§ **Data in this exercise**
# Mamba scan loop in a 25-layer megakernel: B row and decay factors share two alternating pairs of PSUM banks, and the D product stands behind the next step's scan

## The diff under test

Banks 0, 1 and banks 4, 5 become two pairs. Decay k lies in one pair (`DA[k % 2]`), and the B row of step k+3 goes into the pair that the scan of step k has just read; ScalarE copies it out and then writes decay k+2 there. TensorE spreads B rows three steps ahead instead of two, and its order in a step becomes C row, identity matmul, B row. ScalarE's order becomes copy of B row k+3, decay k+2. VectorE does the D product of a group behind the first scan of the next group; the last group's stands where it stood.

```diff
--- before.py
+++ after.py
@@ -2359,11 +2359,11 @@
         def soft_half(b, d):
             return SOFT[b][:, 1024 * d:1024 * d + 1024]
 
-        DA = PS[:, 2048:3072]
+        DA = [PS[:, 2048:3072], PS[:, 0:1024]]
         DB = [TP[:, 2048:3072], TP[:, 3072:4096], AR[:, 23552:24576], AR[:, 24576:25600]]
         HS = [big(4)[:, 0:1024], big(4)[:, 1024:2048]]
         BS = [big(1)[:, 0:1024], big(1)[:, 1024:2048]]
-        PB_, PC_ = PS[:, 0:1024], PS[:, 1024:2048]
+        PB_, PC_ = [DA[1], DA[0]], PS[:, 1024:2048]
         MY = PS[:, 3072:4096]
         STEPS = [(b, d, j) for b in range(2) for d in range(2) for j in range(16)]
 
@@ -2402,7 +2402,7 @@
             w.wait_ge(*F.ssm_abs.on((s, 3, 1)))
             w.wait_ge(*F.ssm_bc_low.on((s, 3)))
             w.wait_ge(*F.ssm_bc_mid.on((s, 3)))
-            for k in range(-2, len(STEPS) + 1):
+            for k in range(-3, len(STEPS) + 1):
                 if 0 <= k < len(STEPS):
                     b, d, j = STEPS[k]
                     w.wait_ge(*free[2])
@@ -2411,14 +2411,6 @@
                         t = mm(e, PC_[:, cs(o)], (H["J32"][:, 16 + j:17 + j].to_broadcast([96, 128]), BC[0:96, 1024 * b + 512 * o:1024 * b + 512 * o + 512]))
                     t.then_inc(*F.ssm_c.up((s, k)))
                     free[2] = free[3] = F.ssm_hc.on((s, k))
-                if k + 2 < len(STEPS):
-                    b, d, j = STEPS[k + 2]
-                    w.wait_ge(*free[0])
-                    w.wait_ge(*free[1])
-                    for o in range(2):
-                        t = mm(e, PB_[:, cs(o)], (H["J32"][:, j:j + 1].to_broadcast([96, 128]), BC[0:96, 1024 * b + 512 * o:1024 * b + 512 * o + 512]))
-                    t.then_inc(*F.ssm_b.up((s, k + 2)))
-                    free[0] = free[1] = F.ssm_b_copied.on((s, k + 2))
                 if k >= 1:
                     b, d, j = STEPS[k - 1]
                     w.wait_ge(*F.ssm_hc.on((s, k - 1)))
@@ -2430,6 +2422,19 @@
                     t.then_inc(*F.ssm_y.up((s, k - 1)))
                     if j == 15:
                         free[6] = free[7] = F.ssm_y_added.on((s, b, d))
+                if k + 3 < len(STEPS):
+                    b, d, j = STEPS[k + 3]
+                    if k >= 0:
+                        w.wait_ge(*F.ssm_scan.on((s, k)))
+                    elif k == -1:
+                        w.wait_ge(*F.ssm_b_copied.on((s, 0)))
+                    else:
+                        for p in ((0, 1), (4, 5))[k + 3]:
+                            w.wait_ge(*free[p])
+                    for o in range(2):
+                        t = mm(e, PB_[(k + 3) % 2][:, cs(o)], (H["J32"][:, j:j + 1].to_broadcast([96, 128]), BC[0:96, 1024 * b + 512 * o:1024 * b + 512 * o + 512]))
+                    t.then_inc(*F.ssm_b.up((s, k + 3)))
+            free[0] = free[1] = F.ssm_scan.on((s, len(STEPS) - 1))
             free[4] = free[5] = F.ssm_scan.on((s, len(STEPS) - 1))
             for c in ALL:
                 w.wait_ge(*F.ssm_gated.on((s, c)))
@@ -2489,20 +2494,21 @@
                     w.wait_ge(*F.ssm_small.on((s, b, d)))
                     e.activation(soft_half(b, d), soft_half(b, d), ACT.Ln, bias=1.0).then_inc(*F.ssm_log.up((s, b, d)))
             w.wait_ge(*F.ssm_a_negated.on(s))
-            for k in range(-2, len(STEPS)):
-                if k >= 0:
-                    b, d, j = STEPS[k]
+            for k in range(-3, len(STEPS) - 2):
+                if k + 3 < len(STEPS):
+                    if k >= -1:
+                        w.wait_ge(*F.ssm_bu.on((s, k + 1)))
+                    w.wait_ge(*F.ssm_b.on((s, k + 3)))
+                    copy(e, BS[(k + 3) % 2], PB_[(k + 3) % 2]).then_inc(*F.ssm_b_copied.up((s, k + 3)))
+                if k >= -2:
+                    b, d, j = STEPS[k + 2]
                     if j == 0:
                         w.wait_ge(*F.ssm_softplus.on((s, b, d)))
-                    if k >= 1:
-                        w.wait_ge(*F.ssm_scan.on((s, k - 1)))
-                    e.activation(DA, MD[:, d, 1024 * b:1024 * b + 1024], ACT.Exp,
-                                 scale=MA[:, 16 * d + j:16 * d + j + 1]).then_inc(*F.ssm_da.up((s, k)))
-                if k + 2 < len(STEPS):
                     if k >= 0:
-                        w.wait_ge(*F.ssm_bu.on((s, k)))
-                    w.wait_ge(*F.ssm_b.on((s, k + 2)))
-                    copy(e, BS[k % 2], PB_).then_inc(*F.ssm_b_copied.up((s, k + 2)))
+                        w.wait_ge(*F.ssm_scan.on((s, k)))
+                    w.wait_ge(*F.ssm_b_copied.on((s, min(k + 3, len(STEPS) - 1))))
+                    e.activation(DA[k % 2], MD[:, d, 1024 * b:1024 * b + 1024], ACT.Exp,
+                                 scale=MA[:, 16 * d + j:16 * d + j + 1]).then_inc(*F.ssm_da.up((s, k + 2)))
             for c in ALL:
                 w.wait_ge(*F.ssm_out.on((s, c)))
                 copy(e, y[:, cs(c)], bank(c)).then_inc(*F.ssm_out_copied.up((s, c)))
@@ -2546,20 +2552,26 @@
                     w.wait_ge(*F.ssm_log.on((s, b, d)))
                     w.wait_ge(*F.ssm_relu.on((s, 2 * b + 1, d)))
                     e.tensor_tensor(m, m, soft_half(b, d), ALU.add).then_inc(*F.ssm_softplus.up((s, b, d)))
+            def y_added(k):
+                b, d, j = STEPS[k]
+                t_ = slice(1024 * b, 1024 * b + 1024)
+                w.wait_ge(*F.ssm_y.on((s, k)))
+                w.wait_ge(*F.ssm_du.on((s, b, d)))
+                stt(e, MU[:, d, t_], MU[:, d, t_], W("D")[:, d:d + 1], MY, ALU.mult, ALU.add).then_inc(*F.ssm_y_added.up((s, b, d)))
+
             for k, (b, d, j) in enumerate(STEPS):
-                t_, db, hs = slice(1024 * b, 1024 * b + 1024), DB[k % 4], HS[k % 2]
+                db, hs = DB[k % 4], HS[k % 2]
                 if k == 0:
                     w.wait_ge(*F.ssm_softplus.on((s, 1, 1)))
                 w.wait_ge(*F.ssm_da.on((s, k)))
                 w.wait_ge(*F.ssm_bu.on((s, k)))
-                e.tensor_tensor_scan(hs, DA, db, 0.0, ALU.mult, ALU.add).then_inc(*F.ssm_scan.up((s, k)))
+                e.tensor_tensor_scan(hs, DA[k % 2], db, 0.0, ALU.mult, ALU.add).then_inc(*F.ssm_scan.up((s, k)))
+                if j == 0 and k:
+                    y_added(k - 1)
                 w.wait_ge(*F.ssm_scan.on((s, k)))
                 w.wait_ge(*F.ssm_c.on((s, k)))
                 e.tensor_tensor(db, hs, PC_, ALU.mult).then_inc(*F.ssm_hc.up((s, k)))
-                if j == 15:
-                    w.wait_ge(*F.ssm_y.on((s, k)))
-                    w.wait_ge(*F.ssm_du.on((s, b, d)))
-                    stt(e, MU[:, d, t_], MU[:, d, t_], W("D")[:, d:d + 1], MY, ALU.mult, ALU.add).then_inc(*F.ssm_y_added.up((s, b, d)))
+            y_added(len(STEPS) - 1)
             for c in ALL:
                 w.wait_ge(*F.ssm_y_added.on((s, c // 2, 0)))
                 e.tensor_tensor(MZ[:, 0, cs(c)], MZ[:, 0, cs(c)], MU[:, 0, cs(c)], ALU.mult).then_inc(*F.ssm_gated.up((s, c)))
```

§ **Brief**
Copy every line above that includes the string "activation".

§ **Written response**
                     e.activation(soft_half(b, d), soft_half(b, d), ACT.Ln, bias=1.0).then_inc(*F.ssm_log.up((s, b, d)))
-                    e.activation(DA, MD[:, d, 1024 * b:1024 * b + 1024], ACT.Exp,
+                    e.activation(DA[k % 2], MD[:, d, 1024 * b:1024 * b + 1024], ACT.Exp,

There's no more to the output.